I have an application that was developed for Linux x86 32 bits. There are lots of floating-point operations and a lot of tests depending on the results. Now we are porting it to x86_64, but the test results are different in this architecture. We don't want to keep a separate set of results for each architecture.
According to the article An Introduction to GCC - for the GNU compilers gcc and g++ the problem is that GCC in X86_64 assumes fpmath=sse while x86 assumes fpmath=387. The 387 FPU uses 80 bit internal precision for all operations and only convert the result to a given floating-point type (float, double or long double) while SSE uses the type of the operands to determine its internal precision.
I can force -mfpmath=387 when compiling my own code and all my operations work correctly, but whenever I call some library function (sin, cos, atan2, etc.) the results are wrong again. I assume it's because libm was compiled without the fpmath override.
I tried to build libm myself (glibc) using 387 emulation, but it caused a lot of crashes all around (don't know if I did something wrong).
Is there a way to force all code in a process to use the 387 emulation in x86_64? Or maybe some library that returns the same values as libm does on both architectures? Any suggestions?
Regarding the question of "Do you need the 80 bit precision", I have to say that this is not a problem for an individual operation. In this simple case the difference is really small and makes no difference. When compounding a lot of operations, though, the error propagates and the difference in the final result is not so small any more and makes a difference. So I guess I need the 80 bit precision.
I'd say you need to fix your tests. You're generally setting yourself up for disappointment if you assume floating point math to be accurate. Instead of testing for exact equality, test whether it's close enough to the expected result.
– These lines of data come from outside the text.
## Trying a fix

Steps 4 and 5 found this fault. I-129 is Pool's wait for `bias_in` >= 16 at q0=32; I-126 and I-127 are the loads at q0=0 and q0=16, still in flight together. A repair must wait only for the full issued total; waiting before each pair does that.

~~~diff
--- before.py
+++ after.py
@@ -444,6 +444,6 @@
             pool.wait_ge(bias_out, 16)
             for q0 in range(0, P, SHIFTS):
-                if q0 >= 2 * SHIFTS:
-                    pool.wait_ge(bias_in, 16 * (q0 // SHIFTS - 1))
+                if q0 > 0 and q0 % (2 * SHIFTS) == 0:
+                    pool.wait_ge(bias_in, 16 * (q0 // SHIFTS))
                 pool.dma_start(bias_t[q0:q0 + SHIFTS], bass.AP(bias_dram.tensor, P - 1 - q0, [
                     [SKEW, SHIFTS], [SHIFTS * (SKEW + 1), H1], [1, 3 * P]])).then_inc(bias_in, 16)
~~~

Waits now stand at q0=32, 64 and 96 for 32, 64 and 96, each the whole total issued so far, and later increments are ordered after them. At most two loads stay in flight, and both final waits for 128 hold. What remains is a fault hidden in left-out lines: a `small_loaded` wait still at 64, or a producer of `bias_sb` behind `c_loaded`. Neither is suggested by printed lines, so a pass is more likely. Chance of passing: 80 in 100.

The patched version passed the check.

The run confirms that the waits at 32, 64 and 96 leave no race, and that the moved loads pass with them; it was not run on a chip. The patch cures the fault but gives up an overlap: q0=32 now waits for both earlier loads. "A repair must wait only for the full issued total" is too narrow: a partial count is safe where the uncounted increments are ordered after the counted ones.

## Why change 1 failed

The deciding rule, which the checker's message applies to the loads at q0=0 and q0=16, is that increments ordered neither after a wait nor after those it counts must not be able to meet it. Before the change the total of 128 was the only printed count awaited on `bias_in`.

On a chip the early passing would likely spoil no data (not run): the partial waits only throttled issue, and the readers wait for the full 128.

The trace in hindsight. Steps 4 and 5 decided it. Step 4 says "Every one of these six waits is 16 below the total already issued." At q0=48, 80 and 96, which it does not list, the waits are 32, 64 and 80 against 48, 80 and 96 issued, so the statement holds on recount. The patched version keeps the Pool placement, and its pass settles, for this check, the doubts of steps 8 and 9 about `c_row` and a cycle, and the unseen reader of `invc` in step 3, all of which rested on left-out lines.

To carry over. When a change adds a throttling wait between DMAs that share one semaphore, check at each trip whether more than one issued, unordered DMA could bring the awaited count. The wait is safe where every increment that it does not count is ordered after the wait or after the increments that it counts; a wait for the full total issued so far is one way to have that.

What you've found isn't a bug, after all, so if your tests report errors, the tests are wrong. ;)
As you've found out, every library you rely on is going to assume SSE floating point, so unless you plan to compile everything manually, now and forever, just so you can set the FP mode to x87, you're better off dealing with the problem now, and just accepting that FP math is not 100% accurate, and will not in general yield the same result on two different platforms. (I believe AMD CPU's yield slightly different results in x87 math as well).
Do you absolutely need 80-bit precision? (If so, there obviously aren't many alternatives, other than to compile everything yourself to use 80-bit FP.)
Otherwise, adjust your tests to perform comparisons and equality tests within some small epsilon. If the difference is smaller than that epsilon, the values are considered equal.
80 bit precision is actually dangerous. The problem is that it is actually preserved as long as the variable is stored in the CPU register. Whenever it is forced out to RAM, it is truncated to the type precision. So you can have a variable actually change its value even though nothing happened to it in the code.
If you want long double
precision, use long double
for all of your floating point variables, rather than expecting float
or double
to have extra magic precision. This is really a no-brainer.
SSE floating point and 387 floating point use entirely different instructions, and so there's no way to convince SSE fp instructions to use the 387. Probably the best way to deal with this is resign your test suite to getting slightly different results, and not depend on results being the same to the last bit.